External datasets

Jano examples should be reproducible without committing large datasets to Git. The repository version-controls dataset metadata and download code, while all downloaded files stay local under data/raw/.

The data/ directory is intentionally ignored by Git.

Registry

Dataset metadata lives in datasets/registry.json. Each entry records the source URL, source page, license or terms note, expected local path, task type, time column and suggested target column.

The current registry includes:

  • bike_sharing_hourly for small regression and walk-forward examples.

  • bts_airline_2024_01 for ordinal delay-cost and retraining examples.

  • nyc_tlc_yellow_2024_01 for larger Parquet-based performance examples.

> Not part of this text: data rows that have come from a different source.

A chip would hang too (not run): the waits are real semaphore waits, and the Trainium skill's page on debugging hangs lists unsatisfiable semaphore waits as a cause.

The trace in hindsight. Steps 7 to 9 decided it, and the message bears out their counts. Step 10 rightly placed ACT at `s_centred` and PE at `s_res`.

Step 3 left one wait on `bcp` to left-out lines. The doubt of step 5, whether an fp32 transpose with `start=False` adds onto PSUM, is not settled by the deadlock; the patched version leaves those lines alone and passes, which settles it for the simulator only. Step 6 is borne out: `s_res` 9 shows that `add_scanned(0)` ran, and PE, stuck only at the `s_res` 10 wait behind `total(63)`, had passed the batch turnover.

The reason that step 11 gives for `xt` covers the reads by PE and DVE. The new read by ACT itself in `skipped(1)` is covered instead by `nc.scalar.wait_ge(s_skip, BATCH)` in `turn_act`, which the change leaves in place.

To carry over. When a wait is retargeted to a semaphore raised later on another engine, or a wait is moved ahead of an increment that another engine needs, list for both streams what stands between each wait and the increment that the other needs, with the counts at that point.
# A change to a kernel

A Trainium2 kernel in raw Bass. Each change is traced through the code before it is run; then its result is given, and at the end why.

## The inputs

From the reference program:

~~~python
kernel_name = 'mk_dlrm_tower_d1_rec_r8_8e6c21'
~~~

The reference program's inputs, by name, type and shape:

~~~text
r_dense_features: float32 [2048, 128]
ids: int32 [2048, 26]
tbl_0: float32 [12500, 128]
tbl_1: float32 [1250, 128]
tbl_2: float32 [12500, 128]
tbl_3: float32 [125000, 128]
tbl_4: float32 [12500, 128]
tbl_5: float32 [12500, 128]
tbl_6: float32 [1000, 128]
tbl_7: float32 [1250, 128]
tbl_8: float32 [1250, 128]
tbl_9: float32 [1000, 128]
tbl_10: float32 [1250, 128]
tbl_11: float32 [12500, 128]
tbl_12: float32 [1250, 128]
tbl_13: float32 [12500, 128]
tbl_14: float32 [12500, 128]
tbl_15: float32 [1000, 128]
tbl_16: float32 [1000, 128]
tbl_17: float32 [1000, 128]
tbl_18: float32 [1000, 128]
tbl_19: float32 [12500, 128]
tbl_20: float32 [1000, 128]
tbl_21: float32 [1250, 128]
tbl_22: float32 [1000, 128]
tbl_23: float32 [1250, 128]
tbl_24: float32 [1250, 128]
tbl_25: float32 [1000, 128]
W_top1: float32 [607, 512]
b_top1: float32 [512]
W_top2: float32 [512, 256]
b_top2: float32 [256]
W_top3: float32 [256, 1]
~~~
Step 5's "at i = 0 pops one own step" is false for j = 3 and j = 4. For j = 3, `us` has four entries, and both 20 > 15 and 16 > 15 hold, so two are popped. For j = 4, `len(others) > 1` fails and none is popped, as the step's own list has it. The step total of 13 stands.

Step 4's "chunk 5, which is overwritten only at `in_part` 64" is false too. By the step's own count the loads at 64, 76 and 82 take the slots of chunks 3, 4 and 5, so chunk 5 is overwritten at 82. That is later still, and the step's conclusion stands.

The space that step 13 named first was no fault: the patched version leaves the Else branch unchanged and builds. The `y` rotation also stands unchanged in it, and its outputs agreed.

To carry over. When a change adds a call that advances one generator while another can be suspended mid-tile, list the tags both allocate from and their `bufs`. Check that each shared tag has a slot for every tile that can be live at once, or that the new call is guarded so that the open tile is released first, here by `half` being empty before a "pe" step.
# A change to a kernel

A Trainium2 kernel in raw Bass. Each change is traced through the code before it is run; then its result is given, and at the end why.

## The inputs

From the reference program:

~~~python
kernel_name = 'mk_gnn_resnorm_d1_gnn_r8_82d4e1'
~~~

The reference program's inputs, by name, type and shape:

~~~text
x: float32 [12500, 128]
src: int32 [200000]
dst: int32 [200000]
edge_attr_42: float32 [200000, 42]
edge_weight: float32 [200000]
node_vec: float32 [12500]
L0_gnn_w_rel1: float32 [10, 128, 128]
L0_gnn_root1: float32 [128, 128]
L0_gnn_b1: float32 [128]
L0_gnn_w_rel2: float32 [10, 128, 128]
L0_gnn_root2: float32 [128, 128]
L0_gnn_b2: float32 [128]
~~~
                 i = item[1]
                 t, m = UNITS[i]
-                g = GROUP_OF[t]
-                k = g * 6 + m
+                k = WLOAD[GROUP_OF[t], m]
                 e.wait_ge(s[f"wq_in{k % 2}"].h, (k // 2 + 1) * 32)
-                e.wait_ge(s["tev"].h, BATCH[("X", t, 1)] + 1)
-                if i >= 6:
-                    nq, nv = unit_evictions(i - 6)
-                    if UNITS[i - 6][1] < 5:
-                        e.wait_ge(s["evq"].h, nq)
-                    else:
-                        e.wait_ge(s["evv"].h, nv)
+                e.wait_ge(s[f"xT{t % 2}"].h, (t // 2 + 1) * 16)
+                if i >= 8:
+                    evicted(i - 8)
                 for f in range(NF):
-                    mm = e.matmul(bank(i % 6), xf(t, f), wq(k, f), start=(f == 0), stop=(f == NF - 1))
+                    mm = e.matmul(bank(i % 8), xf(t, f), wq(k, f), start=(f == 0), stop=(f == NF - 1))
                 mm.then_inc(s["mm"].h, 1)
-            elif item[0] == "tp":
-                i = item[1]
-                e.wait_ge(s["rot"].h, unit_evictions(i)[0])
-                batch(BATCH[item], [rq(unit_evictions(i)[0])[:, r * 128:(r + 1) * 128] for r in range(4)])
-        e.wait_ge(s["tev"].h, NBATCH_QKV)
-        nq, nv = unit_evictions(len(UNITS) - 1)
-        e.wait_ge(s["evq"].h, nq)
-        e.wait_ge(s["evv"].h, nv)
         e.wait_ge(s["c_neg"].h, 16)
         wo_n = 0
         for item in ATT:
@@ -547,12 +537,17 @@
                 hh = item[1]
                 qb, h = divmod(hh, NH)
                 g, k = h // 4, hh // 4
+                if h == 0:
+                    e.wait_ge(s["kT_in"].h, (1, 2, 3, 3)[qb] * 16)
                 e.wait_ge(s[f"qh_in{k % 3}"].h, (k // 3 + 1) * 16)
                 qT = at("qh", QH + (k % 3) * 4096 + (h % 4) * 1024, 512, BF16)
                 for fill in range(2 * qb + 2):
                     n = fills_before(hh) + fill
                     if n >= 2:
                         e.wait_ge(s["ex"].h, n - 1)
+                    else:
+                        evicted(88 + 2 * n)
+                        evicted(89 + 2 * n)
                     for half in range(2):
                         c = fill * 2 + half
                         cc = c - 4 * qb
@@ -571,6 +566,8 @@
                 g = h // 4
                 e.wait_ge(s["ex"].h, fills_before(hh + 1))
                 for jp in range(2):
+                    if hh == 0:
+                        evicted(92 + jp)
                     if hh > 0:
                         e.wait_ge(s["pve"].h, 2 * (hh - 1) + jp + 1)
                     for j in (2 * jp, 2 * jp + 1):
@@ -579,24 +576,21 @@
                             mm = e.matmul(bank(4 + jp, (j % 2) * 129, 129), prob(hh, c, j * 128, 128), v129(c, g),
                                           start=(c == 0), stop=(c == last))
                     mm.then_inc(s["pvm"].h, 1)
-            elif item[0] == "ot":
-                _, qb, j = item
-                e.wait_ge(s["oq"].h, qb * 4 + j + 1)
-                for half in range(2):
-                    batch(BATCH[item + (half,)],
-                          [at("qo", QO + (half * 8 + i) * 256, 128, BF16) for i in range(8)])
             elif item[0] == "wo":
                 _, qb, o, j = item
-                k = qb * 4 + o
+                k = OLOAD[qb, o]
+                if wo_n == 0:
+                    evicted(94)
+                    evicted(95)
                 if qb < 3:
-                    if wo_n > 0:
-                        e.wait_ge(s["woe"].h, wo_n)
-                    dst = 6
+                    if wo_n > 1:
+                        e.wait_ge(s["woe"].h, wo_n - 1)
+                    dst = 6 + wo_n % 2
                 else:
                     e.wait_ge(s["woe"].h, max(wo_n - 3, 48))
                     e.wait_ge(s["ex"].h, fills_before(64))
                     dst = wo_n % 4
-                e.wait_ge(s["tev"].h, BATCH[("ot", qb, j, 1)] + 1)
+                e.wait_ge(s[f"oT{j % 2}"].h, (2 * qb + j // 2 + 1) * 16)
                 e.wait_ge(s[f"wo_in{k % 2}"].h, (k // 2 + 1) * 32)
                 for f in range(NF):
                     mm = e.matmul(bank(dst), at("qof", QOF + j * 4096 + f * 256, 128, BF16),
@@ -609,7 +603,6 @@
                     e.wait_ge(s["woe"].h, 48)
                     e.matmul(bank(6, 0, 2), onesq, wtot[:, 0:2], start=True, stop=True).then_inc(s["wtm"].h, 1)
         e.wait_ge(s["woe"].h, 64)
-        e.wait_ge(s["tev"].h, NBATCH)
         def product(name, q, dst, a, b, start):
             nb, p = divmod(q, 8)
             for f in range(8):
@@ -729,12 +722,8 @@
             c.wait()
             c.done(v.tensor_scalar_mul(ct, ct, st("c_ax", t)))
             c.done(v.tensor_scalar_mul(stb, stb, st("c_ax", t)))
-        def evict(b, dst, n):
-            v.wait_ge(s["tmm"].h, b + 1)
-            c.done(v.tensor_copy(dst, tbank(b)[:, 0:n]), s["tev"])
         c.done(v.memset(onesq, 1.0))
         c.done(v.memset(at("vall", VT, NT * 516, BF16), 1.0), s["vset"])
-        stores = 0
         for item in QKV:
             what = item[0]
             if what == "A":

  • household_power for minute-level time-series examples.

Download locally

List available datasets:

python scripts/download_dataset.py --list

Download a dataset without storing it in Git:

python scripts/download_dataset.py bike_sharing_hourly --extract

By default the file is saved below data/raw/. You can override that location:

python scripts/download_dataset.py nyc_tlc_yellow_2024_01 --data-root /tmp/jano-data

Policy

  • Commit metadata, examples and download scripts.

  • Do not commit downloaded CSV, ZIP, Parquet or cache files.

  • Keep notebooks executable by downloading or reading local files from data/raw/.

  • Keep automated tests independent from network access; use synthetic fixtures or mocked local downloads.

  • Mark any future real-data checks as optional or external-data tests.